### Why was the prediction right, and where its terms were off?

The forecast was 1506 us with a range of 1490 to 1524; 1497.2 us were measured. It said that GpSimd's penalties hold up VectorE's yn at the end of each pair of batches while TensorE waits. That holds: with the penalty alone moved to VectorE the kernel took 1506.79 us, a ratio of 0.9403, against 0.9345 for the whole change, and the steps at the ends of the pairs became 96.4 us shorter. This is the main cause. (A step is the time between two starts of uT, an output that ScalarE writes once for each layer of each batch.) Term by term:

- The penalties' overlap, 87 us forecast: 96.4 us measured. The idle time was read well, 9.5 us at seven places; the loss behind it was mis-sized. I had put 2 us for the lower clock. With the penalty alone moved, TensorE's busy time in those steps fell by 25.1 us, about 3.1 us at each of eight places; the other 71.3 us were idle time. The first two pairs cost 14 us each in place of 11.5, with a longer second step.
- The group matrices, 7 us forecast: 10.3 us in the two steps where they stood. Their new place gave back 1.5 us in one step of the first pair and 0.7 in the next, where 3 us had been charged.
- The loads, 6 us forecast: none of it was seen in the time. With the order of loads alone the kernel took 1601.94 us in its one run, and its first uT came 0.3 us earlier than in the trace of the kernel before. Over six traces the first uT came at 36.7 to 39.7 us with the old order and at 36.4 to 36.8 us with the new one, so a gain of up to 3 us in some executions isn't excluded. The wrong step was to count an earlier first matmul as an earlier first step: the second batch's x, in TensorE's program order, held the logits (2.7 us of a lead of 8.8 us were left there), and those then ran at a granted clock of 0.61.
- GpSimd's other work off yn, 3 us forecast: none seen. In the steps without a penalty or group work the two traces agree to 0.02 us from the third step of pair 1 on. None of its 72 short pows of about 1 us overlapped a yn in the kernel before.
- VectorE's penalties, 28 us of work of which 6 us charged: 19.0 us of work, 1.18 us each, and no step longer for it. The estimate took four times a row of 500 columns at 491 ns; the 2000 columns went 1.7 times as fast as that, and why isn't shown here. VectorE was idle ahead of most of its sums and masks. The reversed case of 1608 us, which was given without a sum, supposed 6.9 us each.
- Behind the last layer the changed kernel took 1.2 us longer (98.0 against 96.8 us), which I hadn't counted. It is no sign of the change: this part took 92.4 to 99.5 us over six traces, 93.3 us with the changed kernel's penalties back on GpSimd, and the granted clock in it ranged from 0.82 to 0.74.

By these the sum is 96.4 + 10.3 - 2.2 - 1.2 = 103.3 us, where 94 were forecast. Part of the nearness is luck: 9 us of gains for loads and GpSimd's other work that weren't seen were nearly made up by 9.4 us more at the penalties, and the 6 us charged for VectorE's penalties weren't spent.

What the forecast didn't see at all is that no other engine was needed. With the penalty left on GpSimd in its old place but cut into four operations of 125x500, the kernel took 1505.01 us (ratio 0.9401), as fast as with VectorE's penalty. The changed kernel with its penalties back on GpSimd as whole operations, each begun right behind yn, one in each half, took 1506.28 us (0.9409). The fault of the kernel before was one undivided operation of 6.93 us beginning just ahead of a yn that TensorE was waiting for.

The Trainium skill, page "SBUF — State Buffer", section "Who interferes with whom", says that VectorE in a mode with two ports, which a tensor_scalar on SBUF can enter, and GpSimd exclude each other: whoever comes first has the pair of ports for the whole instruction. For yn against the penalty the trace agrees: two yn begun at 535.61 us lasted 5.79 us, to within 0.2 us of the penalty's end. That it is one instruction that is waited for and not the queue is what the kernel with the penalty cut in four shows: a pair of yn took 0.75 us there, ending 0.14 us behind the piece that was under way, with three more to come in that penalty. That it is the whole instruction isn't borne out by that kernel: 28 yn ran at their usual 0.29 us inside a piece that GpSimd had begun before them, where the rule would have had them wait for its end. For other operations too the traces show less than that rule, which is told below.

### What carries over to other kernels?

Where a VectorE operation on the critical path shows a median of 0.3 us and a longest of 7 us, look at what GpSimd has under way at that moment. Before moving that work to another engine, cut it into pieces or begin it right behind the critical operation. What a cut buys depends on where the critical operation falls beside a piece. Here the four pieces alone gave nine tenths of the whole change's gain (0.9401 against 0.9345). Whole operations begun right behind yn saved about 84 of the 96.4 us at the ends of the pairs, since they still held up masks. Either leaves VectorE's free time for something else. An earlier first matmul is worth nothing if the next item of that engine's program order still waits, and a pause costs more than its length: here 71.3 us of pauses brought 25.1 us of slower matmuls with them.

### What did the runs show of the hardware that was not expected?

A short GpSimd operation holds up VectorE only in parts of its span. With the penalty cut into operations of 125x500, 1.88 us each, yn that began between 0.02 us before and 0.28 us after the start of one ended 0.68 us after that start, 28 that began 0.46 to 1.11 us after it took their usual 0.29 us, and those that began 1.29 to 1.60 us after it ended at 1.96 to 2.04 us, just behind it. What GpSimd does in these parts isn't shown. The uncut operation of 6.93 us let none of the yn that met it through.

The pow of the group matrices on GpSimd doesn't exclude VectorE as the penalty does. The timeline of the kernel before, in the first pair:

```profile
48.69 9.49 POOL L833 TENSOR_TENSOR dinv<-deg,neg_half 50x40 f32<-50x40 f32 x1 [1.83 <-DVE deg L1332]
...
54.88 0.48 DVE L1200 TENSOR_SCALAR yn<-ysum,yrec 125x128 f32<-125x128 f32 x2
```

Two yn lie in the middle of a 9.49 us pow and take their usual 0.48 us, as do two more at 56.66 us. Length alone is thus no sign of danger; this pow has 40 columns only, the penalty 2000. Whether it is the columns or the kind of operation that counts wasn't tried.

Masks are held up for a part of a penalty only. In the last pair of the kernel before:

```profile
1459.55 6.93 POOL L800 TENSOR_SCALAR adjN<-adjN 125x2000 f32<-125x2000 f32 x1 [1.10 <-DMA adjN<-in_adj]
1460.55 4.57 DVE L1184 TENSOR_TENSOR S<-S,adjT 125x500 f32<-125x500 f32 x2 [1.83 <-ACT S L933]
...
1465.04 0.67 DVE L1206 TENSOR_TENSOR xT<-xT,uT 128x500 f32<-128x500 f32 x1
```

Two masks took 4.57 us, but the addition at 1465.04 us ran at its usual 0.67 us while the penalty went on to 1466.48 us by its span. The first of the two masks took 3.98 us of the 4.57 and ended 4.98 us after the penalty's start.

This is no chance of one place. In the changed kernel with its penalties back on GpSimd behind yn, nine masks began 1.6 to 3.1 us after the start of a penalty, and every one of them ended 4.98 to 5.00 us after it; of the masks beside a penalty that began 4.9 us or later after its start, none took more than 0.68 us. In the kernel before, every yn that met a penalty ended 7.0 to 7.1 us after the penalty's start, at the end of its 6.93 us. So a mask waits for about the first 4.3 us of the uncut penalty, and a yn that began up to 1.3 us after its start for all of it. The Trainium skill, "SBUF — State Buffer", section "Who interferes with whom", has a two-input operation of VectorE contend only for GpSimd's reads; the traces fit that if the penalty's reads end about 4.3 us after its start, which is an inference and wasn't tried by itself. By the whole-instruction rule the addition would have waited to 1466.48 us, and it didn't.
####################
**ASSIGNED TASK**
Exactly reproduce every record.

**FINISHED TASK**
### Why was the prediction right, and where its terms were off?

The forecast was 1506 us with a range of 1490 to 1524; 1497.2 us were measured. It said that GpSimd's penalties hold up VectorE's yn at the end of each pair of batches while TensorE waits. That holds: with the penalty alone moved to VectorE the kernel took 1506.79 us, a ratio of 0.9403, against 0.9345 for the whole change, and the steps at the ends of the pairs became 96.4 us shorter. This is the main cause. (A step is the time between two starts of uT, an output that ScalarE writes once for each layer of each batch.) Term by term:

- The penalties' overlap, 87 us forecast: 96.4 us measured. The idle time was read well, 9.5 us at seven places; the loss behind it was mis-sized. I had put 2 us for the lower clock. With the penalty alone moved, TensorE's busy time in those steps fell by 25.1 us, about 3.1 us at each of eight places; the other 71.3 us were idle time. The first two pairs cost 14 us each in place of 11.5, with a longer second step.
- The group matrices, 7 us forecast: 10.3 us in the two steps where they stood. Their new place gave back 1.5 us in one step of the first pair and 0.7 in the next, where 3 us had been charged.
- The loads, 6 us forecast: none of it was seen in the time. With the order of loads alone the kernel took 1601.94 us in its one run, and its first uT came 0.3 us earlier than in the trace of the kernel before. Over six traces the first uT came at 36.7 to 39.7 us with the old order and at 36.4 to 36.8 us with the new one, so a gain of up to 3 us in some executions isn't excluded. The wrong step was to count an earlier first matmul as an earlier first step: the second batch's x, in TensorE's program order, held the logits (2.7 us of a lead of 8.8 us were left there), and those then ran at a granted clock of 0.61.
- GpSimd's other work off yn, 3 us forecast: none seen. In the steps without a penalty or group work the two traces agree to 0.02 us from the third step of pair 1 on. None of its 72 short pows of about 1 us overlapped a yn in the kernel before.
- VectorE's penalties, 28 us of work of which 6 us charged: 19.0 us of work, 1.18 us each, and no step longer for it. The estimate took four times a row of 500 columns at 491 ns; the 2000 columns went 1.7 times as fast as that, and why isn't shown here. VectorE was idle ahead of most of its sums and masks. The reversed case of 1608 us, which was given without a sum, supposed 6.9 us each.
- Behind the last layer the changed kernel took 1.2 us longer (98.0 against 96.8 us), which I hadn't counted. It is no sign of the change: this part took 92.4 to 99.5 us over six traces, 93.3 us with the changed kernel's penalties back on GpSimd, and the granted clock in it ranged from 0.82 to 0.74.

By these the sum is 96.4 + 10.3 - 2.2 - 1.2 = 103.3 us, where 94 were forecast. Part of the nearness is luck: 9 us of gains for loads and GpSimd's other work that weren't seen were nearly made up by 9.4 us more at the penalties, and the 6 us charged for VectorE's penalties weren't spent.

What the forecast didn't see at all is that no other engine was needed. With the penalty left on GpSimd in its old place but cut into four operations of 125x500, the kernel took 1505.01 us (ratio 0.9401), as fast as with VectorE's penalty. The changed kernel with its penalties back on GpSimd as whole operations, each begun right behind yn, one in each half, took 1506.28 us (0.9409). The fault of the kernel before was one undivided operation of 6.93 us beginning just ahead of a yn that TensorE was waiting for.

The Trainium skill, page "SBUF — State Buffer", section "Who interferes with whom", says that VectorE in a mode with two ports, which a tensor_scalar on SBUF can enter, and GpSimd exclude each other: whoever comes first has the pair of ports for the whole instruction. For yn against the penalty the trace agrees: two yn begun at 535.61 us lasted 5.79 us, to within 0.2 us of the penalty's end. That it is one instruction that is waited for and not the queue is what the kernel with the penalty cut in four shows: a pair of yn took 0.75 us there, ending 0.14 us behind the piece that was under way, with three more to come in that penalty. That it is the whole instruction isn't borne out by that kernel: 28 yn ran at their usual 0.29 us inside a piece that GpSimd had begun before them, where the rule would have had them wait for its end. For other operations too the traces show less than that rule, which is told below.

### What carries over to other kernels?

Where a VectorE operation on the critical path shows a median of 0.3 us and a longest of 7 us, look at what GpSimd has under way at that moment. Before moving that work to another engine, cut it into pieces or begin it right behind the critical operation. What a cut buys depends on where the critical operation falls beside a piece. Here the four pieces alone gave nine tenths of the whole change's gain (0.9401 against 0.9345). Whole operations begun right behind yn saved about 84 of the 96.4 us at the ends of the pairs, since they still held up masks. Either leaves VectorE's free time for something else. An earlier first matmul is worth nothing if the next item of that engine's program order still waits, and a pause costs more than its length: here 71.3 us of pauses brought 25.1 us of slower matmuls with them.

### What did the runs show of the hardware that was not expected?

A short GpSimd operation holds up VectorE only in parts of its span. With the penalty cut into operations of 125x500, 1.88 us each, yn that began between 0.02 us before and 0.28 us after the start of one ended 0.68 us after that start, 28 that began 0.46 to 1.11 us after it took their usual 0.29 us, and those that began 1.29 to 1.60 us after it ended at 1.96 to 2.04 us, just behind it. What GpSimd does in these parts isn't shown. The uncut operation of 6.93 us let none of the yn that met it through.

The pow of the group matrices on GpSimd doesn't exclude VectorE as the penalty does. The timeline of the kernel before, in the first pair:

```profile
48.69 9.49 POOL L833 TENSOR_TENSOR dinv<-deg,neg_half 50x40 f32<-50x40 f32 x1 [1.83 <-DVE deg L1332]
...
54.88 0.48 DVE L1200 TENSOR_SCALAR yn<-ysum,yrec 125x128 f32<-125x128 f32 x2
```

Two yn lie in the middle of a 9.49 us pow and take their usual 0.48 us, as do two more at 56.66 us. Length alone is thus no sign of danger; this pow has 40 columns only, the penalty 2000. Whether it is the columns or the kind of operation that counts wasn't tried.

Masks are held up for a part of a penalty only. In the last pair of the kernel before:

```profile
1459.55 6.93 POOL L800 TENSOR_SCALAR adjN<-adjN 125x2000 f32<-125x2000 f32 x1 [1.10 <-DMA adjN<-in_adj]
1460.55 4.57 DVE L1184 TENSOR_TENSOR S<-S,adjT 125x500 f32<-125x500 f32 x2 [1.83 <-ACT S L933]
...
1465.04 0.67 DVE L1206 TENSOR_TENSOR xT<-xT,uT 128x500 f32<-128x500 f32 x1
```

Two masks took 4.57 us, but the addition at 1465.04 us ran at its usual 0.67 us while the penalty went on to 1466.48 us by its span. The first of the two masks took 3.98 us of the 4.57 and ended 4.98 us after the penalty's start.

This is no chance of one place. In the changed kernel with its penalties back on GpSimd behind yn, nine masks began 1.6 to 3.1 us after the start of a penalty, and every one of them ended 4.98 to 5.00 us after it; of the masks beside a penalty that began 4.9 us or later after its start, none took more than 0.68 us. In the kernel before, every yn that met a penalty ended 7.0 to 7.1 us after the penalty's start, at the end of its 6.93 us. So a mask waits for about the first 4.3 us of the uncut penalty, and a yn that began up to 1.3 us after its start for all of it. The Trainium skill, "SBUF — State Buffer", section "Who interferes with whom", has a two-input operation of VectorE contend only for GpSimd's reads; the traces fit that if the penalty's reads end about 4.3 us after its start, which is an inference and wasn't tried by itself. By the whole-instruction rule the addition would have waited to 1466.48 us, and it didn't.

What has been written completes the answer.